What to work on.
Return every line from the records below that has the word "slab".

Records to use.

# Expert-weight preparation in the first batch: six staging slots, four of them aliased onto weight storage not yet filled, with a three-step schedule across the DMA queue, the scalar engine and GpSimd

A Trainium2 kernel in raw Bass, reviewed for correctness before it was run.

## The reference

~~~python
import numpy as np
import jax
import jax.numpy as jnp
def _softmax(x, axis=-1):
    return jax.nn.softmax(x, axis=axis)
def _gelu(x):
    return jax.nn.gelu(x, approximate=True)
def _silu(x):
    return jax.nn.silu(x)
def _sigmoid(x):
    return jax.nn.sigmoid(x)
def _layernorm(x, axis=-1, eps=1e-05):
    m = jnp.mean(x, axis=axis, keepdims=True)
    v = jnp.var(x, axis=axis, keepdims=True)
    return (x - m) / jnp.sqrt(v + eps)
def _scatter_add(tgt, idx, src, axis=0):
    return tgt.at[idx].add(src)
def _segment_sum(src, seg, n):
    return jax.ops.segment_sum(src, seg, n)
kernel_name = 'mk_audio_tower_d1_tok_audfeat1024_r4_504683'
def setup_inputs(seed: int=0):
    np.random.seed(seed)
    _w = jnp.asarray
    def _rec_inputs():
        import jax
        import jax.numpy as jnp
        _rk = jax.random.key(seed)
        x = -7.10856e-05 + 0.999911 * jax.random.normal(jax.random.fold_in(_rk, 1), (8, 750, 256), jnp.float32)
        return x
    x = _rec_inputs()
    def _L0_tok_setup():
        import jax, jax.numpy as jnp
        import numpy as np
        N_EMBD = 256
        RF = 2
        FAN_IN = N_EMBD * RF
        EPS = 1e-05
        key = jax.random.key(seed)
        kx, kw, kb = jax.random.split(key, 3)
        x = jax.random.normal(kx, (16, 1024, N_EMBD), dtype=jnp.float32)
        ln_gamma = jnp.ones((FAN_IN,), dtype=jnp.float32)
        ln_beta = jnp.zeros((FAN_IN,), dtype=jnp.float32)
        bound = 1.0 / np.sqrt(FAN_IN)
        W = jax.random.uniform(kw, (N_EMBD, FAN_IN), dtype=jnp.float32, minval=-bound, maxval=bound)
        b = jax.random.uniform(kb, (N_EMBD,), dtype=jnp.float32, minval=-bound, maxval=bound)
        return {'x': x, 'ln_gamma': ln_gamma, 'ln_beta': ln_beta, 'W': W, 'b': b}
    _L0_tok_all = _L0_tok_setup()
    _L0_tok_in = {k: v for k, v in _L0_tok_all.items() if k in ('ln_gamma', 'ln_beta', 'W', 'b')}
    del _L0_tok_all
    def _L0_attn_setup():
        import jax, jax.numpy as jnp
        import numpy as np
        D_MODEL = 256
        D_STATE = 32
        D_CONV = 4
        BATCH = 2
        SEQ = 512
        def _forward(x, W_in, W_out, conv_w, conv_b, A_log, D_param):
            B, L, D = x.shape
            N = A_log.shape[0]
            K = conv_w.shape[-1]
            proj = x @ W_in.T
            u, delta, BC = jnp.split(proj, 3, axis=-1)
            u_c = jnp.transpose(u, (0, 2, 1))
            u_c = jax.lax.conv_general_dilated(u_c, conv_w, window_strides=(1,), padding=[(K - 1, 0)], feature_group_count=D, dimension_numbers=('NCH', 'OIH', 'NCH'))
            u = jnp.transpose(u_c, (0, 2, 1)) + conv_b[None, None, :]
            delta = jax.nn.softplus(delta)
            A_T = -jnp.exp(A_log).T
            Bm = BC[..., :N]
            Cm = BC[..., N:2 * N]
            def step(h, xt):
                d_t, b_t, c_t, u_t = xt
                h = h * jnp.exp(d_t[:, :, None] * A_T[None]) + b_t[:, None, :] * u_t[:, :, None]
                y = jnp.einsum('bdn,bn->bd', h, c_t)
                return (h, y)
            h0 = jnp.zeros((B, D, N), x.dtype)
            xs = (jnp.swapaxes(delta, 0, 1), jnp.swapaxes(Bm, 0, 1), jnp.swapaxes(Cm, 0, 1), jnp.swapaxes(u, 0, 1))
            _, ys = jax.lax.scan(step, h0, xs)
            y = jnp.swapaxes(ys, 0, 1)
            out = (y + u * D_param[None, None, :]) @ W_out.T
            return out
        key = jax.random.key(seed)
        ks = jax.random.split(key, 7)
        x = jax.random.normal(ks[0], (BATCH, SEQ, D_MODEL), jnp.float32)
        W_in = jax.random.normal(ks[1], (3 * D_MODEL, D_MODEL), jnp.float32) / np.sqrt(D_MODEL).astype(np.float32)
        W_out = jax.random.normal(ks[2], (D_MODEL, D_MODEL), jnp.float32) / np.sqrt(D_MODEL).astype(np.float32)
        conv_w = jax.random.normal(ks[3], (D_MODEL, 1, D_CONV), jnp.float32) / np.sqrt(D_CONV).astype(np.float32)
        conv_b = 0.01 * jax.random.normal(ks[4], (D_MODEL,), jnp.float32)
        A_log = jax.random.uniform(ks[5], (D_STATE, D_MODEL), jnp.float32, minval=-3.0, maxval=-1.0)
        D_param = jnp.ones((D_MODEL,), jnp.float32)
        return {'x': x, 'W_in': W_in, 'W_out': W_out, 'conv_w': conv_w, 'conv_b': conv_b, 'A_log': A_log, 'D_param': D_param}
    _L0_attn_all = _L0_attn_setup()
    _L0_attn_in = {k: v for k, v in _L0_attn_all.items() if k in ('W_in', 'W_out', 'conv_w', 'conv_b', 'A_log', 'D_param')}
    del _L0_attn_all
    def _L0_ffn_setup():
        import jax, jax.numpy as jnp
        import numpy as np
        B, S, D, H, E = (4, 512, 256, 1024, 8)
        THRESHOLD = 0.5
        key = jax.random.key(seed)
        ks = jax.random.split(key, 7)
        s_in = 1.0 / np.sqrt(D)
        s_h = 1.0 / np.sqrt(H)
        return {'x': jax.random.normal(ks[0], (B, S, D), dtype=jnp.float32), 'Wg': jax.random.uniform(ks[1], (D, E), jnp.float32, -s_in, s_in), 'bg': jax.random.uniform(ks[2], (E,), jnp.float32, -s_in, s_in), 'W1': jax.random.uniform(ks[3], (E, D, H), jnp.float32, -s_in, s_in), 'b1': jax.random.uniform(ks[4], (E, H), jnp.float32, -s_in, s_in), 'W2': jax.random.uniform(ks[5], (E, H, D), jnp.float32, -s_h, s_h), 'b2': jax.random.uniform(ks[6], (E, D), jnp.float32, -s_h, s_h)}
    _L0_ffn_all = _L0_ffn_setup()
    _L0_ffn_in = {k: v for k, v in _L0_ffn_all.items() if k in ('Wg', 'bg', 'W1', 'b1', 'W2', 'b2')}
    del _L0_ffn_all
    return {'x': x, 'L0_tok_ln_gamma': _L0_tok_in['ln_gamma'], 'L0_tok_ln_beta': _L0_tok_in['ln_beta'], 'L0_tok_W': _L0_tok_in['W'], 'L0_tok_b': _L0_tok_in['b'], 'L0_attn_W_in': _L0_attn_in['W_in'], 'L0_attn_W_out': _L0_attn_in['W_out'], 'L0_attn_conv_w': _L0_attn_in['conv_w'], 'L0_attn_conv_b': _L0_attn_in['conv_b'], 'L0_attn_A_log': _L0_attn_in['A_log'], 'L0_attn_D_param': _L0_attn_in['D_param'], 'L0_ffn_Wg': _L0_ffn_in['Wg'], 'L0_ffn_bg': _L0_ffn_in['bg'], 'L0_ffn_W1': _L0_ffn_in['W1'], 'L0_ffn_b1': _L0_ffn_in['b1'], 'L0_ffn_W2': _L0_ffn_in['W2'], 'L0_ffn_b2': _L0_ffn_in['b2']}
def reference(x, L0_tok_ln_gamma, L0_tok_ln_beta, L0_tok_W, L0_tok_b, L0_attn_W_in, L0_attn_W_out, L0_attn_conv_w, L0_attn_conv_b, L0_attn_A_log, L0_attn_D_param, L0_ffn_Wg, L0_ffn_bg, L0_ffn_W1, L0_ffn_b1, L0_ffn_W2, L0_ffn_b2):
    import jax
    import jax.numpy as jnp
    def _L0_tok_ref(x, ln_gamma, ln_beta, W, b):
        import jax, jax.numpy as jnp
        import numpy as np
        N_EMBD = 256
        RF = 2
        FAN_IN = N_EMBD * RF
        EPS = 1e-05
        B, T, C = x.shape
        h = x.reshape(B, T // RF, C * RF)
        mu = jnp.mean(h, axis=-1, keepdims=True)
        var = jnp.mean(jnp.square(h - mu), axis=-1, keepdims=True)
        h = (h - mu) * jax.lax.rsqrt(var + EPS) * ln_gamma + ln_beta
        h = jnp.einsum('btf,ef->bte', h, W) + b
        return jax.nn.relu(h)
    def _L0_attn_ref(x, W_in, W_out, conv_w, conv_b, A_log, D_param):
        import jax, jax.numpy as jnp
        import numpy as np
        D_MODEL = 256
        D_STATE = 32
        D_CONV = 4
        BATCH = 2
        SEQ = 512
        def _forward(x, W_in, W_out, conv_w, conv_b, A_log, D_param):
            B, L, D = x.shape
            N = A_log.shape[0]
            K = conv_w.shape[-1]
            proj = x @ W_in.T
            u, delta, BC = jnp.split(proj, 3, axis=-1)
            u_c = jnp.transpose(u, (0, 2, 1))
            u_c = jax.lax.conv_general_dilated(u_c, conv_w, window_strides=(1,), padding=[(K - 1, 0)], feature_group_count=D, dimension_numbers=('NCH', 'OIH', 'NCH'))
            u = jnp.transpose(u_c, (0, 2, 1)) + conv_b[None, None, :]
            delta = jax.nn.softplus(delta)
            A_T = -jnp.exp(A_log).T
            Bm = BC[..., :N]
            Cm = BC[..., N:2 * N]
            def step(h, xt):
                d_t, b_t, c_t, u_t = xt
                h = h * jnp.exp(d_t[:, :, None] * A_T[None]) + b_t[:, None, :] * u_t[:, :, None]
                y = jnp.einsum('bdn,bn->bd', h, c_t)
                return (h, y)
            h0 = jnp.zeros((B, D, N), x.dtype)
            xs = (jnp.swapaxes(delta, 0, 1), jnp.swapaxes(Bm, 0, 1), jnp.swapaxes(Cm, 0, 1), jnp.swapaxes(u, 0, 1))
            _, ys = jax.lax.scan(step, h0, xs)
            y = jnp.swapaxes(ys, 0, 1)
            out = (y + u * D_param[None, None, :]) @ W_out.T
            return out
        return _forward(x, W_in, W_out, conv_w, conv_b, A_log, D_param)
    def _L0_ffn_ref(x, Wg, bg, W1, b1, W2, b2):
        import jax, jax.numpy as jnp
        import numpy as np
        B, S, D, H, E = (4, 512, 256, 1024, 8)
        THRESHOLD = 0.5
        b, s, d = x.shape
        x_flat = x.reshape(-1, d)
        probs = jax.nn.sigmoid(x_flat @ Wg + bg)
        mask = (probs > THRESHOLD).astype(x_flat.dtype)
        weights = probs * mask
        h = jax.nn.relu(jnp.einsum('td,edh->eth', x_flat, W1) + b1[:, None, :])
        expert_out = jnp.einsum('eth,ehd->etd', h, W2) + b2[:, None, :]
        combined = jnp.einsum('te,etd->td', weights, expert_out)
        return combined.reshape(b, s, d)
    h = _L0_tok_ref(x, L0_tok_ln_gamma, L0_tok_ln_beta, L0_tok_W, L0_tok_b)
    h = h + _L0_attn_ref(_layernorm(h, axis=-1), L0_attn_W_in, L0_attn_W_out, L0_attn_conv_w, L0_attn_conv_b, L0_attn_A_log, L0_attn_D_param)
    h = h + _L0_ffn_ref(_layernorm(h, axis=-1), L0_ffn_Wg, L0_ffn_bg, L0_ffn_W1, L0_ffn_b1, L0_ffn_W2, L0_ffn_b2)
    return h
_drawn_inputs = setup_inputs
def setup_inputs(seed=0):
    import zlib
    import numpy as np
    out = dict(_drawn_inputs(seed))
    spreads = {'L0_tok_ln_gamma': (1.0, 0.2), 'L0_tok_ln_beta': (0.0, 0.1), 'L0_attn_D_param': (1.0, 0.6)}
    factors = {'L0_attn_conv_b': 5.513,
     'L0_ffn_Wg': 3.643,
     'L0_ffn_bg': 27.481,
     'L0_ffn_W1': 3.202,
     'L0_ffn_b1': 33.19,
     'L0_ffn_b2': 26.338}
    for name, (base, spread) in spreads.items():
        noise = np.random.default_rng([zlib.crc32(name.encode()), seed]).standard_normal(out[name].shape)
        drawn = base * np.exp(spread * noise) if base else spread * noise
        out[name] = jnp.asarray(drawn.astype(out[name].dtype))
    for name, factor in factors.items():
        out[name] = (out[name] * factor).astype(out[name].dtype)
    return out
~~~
---
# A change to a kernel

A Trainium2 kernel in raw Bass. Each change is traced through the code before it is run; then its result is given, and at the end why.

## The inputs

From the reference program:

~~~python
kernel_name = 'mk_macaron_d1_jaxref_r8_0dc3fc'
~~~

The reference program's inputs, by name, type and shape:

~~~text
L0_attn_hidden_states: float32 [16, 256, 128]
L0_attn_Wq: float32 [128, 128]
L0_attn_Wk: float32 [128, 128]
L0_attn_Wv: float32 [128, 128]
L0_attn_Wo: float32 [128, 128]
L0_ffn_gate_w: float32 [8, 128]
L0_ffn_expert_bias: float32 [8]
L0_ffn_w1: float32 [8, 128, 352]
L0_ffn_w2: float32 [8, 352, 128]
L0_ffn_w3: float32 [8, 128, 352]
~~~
...
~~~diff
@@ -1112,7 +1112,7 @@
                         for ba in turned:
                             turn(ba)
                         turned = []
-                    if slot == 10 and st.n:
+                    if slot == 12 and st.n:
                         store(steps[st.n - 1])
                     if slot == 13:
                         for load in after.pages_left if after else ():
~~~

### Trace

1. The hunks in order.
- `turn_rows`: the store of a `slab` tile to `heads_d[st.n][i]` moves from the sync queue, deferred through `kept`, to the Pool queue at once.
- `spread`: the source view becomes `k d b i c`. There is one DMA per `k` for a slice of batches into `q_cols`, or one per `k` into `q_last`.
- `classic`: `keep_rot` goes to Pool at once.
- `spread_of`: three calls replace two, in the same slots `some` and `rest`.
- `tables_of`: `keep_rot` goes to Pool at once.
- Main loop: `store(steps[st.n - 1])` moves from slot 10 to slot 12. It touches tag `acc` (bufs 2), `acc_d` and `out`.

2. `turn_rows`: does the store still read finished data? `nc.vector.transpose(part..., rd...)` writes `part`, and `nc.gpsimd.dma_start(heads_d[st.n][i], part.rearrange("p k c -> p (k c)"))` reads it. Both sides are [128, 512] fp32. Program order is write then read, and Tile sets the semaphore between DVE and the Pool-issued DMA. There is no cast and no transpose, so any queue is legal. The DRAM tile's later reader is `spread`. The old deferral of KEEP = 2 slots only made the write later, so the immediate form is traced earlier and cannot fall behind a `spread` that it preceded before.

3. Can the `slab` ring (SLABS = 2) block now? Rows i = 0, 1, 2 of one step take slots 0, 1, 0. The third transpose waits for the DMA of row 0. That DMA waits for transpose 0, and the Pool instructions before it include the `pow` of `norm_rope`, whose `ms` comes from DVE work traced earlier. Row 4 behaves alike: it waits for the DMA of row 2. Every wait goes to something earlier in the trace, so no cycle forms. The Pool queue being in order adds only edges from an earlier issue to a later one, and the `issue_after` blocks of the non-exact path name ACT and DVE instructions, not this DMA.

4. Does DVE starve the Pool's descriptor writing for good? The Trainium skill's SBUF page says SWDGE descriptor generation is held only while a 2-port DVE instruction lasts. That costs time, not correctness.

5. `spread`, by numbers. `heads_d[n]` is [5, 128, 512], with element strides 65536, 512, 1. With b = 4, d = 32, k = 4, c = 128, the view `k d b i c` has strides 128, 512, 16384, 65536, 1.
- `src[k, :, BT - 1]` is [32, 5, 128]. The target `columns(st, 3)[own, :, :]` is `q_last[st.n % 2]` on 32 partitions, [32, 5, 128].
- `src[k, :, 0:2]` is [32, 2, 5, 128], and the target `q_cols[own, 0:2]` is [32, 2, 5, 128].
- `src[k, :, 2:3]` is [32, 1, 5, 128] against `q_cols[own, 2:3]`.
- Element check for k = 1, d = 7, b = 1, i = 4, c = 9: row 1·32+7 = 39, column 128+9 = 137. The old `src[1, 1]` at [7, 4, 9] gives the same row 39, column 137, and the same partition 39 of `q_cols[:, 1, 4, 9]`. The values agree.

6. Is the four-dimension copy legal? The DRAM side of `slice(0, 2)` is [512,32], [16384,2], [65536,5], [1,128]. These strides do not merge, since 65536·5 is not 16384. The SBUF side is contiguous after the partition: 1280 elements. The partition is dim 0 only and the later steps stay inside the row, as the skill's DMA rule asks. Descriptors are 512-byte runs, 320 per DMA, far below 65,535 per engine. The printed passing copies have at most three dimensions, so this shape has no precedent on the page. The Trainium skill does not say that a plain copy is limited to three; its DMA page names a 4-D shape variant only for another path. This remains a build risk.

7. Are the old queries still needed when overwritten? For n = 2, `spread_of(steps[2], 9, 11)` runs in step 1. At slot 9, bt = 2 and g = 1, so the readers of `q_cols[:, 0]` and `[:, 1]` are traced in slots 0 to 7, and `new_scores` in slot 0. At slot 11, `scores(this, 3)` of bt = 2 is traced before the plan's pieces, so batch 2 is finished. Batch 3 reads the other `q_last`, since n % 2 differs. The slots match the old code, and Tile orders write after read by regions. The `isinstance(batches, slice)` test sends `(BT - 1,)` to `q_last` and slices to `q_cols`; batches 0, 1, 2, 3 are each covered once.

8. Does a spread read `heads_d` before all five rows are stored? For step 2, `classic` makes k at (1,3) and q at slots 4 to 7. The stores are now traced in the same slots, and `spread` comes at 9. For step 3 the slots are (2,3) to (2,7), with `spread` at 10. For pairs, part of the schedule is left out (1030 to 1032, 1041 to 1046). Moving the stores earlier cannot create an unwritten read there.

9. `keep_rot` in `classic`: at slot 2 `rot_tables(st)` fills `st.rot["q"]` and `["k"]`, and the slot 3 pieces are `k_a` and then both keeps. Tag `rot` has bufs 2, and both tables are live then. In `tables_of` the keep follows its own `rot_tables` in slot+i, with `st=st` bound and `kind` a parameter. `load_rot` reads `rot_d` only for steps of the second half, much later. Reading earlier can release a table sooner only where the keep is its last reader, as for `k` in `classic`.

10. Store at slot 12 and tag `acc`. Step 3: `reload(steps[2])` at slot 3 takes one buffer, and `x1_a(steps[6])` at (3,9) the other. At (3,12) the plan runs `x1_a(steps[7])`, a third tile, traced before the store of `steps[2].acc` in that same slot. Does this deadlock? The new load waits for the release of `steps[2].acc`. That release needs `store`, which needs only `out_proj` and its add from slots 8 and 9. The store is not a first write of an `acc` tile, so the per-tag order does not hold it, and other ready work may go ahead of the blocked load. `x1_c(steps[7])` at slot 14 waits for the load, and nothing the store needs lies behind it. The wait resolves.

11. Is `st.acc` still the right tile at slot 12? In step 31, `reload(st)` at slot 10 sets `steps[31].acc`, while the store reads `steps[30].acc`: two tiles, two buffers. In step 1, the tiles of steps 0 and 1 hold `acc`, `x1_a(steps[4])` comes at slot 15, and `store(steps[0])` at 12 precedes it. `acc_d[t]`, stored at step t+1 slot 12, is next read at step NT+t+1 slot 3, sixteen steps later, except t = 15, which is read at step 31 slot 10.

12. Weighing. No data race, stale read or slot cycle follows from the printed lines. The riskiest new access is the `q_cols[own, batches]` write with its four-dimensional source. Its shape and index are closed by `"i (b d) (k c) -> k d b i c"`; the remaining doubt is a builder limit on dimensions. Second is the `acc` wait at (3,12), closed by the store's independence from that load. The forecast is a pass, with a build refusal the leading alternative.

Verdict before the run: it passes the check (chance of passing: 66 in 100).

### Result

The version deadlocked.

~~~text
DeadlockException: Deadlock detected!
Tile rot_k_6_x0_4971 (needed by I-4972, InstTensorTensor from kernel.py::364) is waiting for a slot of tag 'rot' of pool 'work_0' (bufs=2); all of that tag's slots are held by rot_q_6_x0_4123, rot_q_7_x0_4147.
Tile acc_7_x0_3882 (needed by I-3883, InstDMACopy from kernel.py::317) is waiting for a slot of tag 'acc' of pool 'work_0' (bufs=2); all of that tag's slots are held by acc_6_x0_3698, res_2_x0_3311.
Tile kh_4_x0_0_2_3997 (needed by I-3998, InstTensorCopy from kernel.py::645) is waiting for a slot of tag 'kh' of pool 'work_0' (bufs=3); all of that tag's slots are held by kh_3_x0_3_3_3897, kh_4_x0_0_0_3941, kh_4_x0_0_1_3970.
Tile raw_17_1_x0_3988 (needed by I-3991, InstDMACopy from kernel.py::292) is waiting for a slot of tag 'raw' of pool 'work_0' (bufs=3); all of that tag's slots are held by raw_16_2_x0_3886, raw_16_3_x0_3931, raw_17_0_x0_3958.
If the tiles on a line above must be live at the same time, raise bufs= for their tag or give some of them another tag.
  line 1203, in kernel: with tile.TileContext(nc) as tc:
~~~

Worked solution.
- `turn_rows`: the store of a `slab` tile to `heads_d[st.n][i]` moves from the sync queue, deferred through `kept`, to the Pool queue at once.
3. Can the `slab` ring (SLABS = 2) block now? Rows i = 0, 1, 2 of one step take slots 0, 1, 0. The third transpose waits for the DMA of row 0. That DMA waits for transpose 0, and the Pool instructions before it include the `pow` of `norm_rope`, whose `ms` comes from DVE work traced earlier. Row 4 behaves alike: it waits for the DMA of row 2. Every wait goes to something earlier in the trace, so no cycle forms. The Pool queue being in order adds only edges from an earlier issue to a later one, and the `issue_after` blocks of the non-exact path name ACT and DVE instructions, not this DMA.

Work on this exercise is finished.